Another example of such will occurs when we are enthralled. We may be taken by the sight of someone we find sexually attractive. We may be taken by a television program or movie or other entertainment. Again, the stimulus directs while we passively receive it and automatically lose ourselves in the event. We are enthralled, identified. Our will abdicates in favor of the stimulus that takes us. We sit in front of the TV and we are absent, lost, spaced out. This is an empty and unsatisfying way of living, except for brief periods of needed relaxation. As with reactions, the stimulus directs our will, which receives it and falls into an automatic process.

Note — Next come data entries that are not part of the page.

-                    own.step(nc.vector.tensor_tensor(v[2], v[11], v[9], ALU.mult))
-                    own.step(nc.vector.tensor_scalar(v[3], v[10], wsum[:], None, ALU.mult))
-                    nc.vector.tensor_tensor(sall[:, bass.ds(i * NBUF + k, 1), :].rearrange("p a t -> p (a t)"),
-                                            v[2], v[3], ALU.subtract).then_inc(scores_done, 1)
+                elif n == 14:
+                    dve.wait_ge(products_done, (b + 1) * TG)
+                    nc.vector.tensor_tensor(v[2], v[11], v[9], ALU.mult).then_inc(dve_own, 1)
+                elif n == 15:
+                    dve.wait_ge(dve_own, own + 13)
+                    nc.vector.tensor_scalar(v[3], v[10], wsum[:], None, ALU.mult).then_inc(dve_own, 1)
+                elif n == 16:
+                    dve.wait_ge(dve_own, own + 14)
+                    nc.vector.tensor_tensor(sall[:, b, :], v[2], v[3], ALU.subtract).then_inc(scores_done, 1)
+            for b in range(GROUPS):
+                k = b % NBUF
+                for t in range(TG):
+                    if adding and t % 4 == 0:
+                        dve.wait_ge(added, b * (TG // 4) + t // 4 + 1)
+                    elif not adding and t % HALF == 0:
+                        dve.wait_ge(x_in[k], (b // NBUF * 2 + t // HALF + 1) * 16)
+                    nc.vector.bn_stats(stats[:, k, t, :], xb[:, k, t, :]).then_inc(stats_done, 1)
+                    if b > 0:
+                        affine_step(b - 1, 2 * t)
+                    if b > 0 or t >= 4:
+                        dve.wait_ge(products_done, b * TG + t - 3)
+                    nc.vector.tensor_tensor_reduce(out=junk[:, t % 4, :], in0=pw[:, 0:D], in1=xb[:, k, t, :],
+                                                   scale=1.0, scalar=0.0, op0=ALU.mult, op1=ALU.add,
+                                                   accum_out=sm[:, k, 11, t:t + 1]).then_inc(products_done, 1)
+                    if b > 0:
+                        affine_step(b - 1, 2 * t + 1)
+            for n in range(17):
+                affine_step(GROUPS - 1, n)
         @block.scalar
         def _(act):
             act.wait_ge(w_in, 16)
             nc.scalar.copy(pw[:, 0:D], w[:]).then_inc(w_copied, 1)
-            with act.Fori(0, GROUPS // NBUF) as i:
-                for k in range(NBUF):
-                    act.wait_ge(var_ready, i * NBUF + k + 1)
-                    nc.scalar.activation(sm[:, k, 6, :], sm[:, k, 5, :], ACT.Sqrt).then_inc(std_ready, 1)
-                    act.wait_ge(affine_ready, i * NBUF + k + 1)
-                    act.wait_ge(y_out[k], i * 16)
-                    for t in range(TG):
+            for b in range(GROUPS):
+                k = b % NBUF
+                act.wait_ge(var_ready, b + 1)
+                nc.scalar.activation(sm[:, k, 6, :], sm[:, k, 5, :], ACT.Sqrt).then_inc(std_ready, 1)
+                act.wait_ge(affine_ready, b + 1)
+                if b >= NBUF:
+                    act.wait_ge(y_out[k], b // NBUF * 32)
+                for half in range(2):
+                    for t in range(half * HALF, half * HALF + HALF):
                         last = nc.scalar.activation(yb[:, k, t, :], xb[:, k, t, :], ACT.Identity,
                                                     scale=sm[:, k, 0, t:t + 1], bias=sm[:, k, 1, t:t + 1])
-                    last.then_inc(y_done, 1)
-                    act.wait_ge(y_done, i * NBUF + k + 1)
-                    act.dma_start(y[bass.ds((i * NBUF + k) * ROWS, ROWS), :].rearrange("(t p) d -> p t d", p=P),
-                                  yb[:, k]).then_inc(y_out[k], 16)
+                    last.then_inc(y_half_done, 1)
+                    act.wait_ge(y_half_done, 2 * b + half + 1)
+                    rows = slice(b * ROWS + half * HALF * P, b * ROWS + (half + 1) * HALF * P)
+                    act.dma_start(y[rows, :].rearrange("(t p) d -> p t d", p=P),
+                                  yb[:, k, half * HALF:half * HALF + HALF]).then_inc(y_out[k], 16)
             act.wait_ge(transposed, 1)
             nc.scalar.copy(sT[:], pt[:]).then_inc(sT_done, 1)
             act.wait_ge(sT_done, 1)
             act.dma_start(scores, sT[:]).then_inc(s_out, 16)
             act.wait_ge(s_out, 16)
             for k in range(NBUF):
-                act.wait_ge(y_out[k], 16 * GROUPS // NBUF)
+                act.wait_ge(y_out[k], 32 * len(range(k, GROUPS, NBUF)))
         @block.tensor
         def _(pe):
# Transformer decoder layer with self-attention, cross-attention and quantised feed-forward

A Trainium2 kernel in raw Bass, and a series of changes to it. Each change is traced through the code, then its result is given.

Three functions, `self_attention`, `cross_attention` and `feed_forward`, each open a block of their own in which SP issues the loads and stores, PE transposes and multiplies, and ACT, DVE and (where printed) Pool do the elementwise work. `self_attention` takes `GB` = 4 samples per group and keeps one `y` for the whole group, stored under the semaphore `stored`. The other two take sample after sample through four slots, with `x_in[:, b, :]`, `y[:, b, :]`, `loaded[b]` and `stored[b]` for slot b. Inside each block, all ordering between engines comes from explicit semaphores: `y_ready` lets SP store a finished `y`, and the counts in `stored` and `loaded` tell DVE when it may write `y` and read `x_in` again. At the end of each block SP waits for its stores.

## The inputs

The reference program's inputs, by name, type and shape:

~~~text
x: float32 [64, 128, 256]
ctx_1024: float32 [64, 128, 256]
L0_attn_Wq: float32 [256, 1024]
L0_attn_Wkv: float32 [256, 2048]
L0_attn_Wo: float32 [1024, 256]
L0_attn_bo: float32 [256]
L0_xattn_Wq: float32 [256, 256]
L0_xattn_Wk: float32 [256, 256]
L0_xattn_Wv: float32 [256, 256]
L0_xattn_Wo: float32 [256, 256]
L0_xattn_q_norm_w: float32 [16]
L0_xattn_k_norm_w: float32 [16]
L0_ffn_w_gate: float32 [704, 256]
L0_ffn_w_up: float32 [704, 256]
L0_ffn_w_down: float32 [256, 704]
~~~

Too much of a good thing is an indulgence. When we indulge ourselves, we willingly allow the automatic urges of our body, mind, or heart to overstep their restraints and take us over. We are both passive in assenting to the indulgence and active in embracing it. So this mode of will can be described as synergic, as a marriage between the active and the passive that gives birth to this third mode, synergy. We indulge in watching too much TV, in becoming angrier than the situation calls for, in drinking more than one alcoholic drink, in eating more than we need, in arguing too much, in feeling sorry for ourselves, in dominating a conversation, and in so many other ways. By definition, indulgences waste our inner energy and hobble our will. Some types of overindulgence can cause us to lower our opinion of ourselves, which leads into a vicious circle that feeds our self-centered ego. Our will acts to let us drop into the dissipation of it and wallow there as the indulgence goes on automatically, directed at its object.

For this week, notice how you act, how your will acts with the automatic energy. Notice how automatic processes happen on their own and how your will assents or embraces these self-generating patterns of living, often directed by some stimulus that is not you.